Cochran’s comments come in the midst of an increasingly intensecampaign leading up to a June 24 runoff election. The stop at USM was part of his runoff strategy to call attention to federal funding he has provided the region. The Cochran campaign and its supporters have branded McDaniel as someone who would deeply cut federal education funding. At the USM stop, Cochran said Mississippi would be hit “hardest” from McDaniel’s supported cuts to federal projects.
In response, McDaniel campaign spokesman Noel Fritsch told Business Insider Cochran’s comments prove he is “out of touch.”
“Sen. Cochran’s claims show how out of touch he is with conservative, hardworking Mississippians. There is nothing extreme about fighting to repeal Obamacare, fighting for fiscal responsibility in Washington, and fighting to protect our conservative Mississippi values,” Fritsch said.
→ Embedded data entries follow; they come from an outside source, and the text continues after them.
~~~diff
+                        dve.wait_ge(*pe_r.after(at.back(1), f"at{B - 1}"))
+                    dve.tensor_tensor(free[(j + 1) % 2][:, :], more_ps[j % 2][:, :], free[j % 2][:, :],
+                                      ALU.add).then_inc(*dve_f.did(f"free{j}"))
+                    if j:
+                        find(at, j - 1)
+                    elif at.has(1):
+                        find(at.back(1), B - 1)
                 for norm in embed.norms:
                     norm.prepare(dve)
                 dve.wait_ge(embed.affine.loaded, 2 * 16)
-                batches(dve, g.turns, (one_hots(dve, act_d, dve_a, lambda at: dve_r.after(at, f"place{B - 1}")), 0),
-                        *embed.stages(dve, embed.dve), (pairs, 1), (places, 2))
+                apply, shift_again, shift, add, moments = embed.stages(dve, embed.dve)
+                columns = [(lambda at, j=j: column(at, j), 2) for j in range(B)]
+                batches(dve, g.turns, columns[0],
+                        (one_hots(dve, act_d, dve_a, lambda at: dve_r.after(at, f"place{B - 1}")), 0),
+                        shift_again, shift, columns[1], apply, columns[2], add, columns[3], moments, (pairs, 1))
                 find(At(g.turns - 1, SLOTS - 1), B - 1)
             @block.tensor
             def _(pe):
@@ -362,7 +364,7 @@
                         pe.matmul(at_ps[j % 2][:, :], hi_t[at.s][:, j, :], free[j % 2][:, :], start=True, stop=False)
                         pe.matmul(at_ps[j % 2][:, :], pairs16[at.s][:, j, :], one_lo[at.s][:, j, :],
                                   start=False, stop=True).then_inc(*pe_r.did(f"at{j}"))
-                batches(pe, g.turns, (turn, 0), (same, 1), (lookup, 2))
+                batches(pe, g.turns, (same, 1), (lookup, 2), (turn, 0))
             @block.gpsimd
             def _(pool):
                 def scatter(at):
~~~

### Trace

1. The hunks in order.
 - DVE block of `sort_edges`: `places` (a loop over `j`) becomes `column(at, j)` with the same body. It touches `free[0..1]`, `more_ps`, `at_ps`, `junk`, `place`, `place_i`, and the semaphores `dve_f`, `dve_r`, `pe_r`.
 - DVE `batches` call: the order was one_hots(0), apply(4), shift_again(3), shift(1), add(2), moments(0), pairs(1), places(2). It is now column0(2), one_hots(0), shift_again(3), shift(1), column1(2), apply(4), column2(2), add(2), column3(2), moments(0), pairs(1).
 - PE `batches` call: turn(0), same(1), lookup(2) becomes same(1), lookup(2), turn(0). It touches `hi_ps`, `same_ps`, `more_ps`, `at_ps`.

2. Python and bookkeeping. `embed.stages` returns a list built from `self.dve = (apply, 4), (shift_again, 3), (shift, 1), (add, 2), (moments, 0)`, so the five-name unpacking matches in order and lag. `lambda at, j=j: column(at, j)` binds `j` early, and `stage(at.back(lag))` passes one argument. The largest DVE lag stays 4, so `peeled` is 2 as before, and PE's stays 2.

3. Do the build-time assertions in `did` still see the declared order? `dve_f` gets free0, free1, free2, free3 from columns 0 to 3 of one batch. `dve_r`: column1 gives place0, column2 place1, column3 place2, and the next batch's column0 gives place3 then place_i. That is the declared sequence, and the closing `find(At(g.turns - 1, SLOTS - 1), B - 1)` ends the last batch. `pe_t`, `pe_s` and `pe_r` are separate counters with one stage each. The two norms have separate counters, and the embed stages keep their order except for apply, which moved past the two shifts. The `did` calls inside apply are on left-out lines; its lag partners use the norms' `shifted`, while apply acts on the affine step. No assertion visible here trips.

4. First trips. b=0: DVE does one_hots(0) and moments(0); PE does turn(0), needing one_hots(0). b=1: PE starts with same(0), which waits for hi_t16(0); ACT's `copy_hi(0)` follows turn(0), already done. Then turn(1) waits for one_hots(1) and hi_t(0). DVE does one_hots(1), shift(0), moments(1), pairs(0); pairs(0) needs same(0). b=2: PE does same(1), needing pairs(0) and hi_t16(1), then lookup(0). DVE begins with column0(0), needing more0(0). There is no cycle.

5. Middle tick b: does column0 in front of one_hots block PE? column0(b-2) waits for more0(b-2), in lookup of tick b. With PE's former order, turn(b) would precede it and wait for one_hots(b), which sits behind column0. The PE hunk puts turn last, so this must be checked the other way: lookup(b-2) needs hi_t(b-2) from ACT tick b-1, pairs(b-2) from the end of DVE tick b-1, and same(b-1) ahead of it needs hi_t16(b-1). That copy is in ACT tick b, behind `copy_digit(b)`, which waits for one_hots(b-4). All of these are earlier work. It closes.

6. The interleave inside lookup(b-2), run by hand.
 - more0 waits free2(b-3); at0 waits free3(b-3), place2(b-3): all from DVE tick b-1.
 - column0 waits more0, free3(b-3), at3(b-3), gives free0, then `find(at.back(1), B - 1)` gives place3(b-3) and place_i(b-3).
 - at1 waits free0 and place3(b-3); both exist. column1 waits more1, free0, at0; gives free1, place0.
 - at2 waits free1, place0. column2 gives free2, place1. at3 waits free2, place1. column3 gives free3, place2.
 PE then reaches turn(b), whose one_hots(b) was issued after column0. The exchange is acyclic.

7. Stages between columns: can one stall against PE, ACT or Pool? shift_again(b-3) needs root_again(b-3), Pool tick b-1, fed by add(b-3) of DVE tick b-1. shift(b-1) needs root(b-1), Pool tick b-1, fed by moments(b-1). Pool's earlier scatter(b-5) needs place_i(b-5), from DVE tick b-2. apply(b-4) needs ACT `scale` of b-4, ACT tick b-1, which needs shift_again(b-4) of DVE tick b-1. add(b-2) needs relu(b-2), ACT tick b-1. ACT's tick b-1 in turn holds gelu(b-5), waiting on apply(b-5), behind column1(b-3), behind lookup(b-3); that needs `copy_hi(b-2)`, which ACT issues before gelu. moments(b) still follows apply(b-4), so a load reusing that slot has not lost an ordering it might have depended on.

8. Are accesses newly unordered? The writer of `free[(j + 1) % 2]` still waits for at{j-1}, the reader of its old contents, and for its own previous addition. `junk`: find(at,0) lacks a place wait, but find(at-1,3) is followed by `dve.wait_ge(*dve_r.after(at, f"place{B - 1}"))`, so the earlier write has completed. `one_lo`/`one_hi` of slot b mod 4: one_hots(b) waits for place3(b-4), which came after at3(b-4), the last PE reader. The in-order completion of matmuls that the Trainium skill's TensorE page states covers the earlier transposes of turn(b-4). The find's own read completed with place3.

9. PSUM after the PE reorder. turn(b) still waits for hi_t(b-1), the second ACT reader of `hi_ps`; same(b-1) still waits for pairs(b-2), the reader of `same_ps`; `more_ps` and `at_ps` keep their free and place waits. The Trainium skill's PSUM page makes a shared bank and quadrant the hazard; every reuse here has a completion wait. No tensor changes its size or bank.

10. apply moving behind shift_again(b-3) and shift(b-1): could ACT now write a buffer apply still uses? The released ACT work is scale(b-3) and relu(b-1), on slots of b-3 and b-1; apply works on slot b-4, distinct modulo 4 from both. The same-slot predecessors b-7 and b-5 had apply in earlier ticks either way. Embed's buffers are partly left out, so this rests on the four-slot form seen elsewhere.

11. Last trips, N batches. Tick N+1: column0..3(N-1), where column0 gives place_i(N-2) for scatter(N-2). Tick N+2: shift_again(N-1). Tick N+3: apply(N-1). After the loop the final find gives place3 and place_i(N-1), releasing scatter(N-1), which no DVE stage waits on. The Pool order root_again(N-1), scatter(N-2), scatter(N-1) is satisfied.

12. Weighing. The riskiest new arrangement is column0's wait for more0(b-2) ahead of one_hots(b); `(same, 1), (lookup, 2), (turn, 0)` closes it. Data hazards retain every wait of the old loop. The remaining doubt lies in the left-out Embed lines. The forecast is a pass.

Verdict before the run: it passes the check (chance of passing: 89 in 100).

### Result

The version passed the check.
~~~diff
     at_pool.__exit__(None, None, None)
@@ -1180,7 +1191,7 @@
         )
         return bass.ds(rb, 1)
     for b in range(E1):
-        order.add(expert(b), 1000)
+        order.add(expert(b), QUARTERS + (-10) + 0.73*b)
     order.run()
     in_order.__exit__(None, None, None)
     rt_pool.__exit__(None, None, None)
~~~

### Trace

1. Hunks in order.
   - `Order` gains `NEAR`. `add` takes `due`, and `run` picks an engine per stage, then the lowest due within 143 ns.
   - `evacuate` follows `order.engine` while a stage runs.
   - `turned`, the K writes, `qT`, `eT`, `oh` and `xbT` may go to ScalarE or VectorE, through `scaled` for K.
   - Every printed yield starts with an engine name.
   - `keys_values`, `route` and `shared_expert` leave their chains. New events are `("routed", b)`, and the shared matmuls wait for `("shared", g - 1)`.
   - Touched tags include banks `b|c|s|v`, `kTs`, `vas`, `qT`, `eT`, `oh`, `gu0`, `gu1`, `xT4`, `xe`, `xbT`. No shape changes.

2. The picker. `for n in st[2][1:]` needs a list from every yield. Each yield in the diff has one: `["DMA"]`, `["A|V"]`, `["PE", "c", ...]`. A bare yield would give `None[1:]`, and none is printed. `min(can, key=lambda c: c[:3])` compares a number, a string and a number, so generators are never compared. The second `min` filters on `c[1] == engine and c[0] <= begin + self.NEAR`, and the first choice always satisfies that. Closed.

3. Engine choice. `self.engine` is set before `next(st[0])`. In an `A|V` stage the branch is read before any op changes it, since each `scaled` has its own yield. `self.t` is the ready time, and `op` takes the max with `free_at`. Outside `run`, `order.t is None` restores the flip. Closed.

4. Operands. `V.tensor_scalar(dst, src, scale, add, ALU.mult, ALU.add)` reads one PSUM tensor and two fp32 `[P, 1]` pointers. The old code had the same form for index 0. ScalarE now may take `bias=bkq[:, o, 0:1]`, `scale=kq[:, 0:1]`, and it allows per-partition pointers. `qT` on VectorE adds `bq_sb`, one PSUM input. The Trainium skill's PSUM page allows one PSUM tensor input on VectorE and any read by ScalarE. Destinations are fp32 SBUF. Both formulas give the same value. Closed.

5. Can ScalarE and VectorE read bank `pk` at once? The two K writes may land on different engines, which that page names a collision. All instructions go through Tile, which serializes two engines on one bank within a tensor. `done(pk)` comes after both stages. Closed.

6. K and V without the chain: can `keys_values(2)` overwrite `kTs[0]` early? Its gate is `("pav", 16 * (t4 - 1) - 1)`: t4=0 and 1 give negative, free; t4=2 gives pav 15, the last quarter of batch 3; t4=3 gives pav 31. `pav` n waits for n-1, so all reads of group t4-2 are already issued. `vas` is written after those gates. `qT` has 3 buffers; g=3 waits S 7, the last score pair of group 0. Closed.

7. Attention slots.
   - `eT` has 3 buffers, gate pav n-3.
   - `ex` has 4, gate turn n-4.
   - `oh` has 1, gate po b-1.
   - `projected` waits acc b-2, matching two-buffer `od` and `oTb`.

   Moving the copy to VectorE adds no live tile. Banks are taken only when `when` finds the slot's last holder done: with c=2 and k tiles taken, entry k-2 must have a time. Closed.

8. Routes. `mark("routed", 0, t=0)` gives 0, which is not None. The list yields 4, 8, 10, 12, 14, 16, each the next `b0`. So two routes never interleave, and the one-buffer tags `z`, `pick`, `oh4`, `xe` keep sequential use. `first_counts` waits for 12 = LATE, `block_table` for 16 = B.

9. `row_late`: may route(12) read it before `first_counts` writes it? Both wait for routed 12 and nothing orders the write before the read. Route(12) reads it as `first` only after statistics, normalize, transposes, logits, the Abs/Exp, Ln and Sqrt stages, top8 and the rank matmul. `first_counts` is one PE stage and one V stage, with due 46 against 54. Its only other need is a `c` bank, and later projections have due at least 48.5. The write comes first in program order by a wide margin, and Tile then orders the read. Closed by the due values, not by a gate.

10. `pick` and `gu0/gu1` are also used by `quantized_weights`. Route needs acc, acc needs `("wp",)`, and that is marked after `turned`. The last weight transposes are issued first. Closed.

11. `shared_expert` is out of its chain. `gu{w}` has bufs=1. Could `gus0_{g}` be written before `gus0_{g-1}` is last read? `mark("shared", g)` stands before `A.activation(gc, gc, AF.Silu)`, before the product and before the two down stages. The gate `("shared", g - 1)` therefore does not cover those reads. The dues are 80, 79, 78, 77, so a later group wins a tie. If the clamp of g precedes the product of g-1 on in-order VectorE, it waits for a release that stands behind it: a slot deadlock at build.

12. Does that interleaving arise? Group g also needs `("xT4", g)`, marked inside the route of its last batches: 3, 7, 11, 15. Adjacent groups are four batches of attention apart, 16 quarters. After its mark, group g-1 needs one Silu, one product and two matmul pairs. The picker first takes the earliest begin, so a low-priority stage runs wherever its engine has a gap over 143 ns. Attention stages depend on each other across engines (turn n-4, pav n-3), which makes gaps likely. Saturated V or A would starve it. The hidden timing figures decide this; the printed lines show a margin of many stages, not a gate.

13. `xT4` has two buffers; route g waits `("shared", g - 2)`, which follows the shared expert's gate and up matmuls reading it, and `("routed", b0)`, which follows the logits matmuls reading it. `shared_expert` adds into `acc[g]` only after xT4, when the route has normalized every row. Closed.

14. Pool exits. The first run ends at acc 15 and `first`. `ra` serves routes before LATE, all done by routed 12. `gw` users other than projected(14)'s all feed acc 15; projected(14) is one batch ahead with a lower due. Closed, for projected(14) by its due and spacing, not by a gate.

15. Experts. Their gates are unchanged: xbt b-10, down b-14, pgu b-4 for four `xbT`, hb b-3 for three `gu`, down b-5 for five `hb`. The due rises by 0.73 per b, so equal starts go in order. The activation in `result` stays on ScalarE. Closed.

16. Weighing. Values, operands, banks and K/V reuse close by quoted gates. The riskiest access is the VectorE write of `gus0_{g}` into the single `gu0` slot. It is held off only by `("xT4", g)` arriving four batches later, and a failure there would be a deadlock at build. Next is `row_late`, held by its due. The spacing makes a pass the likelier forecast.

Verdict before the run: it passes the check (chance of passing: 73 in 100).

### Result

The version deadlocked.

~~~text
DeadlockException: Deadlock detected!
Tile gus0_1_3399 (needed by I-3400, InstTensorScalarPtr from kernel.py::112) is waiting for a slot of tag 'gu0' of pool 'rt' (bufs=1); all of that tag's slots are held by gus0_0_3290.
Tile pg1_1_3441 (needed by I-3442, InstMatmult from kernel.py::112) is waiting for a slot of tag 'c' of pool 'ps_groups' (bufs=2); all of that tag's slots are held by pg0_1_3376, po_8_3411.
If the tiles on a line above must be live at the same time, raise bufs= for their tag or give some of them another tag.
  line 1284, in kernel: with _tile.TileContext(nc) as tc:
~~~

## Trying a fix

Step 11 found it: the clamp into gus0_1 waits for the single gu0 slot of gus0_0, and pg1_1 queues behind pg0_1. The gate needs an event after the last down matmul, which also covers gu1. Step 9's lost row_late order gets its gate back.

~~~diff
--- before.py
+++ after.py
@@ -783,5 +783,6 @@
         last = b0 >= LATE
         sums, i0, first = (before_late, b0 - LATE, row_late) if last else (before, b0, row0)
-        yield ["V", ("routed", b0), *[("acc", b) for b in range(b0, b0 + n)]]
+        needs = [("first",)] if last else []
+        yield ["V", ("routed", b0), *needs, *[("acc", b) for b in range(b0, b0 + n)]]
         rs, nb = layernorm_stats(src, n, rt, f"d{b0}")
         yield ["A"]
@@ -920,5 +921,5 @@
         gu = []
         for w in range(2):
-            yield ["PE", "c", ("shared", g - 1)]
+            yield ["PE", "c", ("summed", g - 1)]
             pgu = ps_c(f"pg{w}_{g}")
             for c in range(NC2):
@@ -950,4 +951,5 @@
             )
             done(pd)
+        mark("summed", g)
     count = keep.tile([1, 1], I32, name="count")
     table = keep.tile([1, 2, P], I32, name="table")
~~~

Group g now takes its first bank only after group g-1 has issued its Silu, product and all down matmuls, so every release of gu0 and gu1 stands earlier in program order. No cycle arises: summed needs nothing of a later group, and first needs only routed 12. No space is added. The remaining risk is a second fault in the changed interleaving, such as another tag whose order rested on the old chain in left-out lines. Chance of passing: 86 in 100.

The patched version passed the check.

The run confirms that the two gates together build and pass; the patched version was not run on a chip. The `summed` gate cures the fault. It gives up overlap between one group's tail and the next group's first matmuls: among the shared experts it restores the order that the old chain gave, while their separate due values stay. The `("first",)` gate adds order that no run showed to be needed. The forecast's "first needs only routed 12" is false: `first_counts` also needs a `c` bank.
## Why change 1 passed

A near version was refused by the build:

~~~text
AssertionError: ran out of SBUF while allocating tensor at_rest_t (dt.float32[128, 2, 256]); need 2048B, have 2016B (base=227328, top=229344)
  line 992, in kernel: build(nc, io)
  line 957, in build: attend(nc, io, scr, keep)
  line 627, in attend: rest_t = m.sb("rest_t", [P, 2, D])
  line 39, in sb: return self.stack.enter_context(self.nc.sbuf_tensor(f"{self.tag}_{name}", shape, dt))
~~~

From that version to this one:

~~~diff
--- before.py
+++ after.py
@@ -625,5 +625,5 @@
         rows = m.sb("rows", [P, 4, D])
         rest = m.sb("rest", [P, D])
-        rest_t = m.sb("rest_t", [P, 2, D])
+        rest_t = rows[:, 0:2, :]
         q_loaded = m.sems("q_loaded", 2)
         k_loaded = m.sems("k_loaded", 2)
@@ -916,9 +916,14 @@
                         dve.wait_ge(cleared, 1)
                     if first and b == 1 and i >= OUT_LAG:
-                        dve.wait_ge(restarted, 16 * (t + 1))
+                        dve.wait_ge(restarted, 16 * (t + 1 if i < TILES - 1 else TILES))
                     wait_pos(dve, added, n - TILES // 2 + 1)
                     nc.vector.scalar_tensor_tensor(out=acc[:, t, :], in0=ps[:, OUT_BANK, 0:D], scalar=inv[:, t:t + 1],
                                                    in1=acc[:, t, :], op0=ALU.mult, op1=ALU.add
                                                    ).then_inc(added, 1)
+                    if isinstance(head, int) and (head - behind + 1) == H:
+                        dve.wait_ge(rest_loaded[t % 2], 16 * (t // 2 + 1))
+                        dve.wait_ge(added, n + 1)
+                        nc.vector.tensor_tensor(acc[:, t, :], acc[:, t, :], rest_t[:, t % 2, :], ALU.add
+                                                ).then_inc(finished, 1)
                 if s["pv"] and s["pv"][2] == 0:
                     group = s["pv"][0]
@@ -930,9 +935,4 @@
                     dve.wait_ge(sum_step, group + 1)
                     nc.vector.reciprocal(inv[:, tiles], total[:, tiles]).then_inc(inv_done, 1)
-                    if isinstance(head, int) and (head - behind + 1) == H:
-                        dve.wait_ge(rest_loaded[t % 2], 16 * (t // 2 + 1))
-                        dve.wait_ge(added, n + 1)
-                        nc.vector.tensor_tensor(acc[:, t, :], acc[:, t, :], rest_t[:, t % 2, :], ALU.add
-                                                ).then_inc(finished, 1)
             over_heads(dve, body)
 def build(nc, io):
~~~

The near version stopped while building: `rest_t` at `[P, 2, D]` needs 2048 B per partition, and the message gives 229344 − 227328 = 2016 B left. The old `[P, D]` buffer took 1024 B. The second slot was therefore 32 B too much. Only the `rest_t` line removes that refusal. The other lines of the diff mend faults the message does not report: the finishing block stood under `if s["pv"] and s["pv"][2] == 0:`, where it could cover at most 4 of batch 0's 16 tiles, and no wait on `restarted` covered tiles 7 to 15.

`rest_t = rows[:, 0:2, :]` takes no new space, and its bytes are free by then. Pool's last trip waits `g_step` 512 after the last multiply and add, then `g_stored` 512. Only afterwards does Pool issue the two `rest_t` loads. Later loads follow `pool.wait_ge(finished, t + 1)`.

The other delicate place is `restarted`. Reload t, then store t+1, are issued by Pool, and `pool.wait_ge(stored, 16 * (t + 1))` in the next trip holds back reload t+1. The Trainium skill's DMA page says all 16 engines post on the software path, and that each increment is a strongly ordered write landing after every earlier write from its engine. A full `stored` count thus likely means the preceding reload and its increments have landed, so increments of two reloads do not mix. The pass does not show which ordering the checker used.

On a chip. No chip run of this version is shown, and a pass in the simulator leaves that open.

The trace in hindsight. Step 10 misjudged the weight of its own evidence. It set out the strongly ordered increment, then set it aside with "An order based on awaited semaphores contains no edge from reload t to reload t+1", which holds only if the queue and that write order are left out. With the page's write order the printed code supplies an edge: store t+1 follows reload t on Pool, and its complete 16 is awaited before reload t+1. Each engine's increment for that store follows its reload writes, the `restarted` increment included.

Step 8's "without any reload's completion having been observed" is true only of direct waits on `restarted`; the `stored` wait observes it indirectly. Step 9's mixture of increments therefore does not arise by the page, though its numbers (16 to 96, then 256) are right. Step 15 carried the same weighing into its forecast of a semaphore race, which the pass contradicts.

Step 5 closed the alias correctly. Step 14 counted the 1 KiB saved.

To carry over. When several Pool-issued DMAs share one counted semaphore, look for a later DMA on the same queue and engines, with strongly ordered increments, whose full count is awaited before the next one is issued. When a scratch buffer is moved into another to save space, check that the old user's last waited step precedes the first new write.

“The only thing that is extreme is Sen. Cochran’s record of voting with the Democrats to raise taxes, increase spending, and even voting to fund Obamacare with taxpayer dollars over his 41 years in Washington. Mississippians deserve a senator who represents their conservative values — not Washington’s values.”
A source close to McDaniel also pointed to 2012 comments from former Mississippi Gov. Haley Barbour, a staunch supporter of Cochran. Barbour said then he thought the Department of Education should be abolished. McDaniel has said the Department of Education is “unconstitutional,” and he would work to abolish it if he were elected to the Senate.
The Mississippi Senate primary, which has been called the nastiest campaign fight in the nation, proceeded to a runoff after neither Cochran nor McDaniel garnered the required 50% of votes in last Tuesday’s primary election. Since then, establishment Republicans have made clear their concern a McDaniel nomination would potentially make it easier for a Democrat to take the state’s Senate seat.
If Democrats do end up facing off with McDaniel in the general election Cochran’s remarks may have provided a preview of their strategy. On Democratic strategist also used the word “extremist” to describe how national Democrats would look to defeat McDaniel.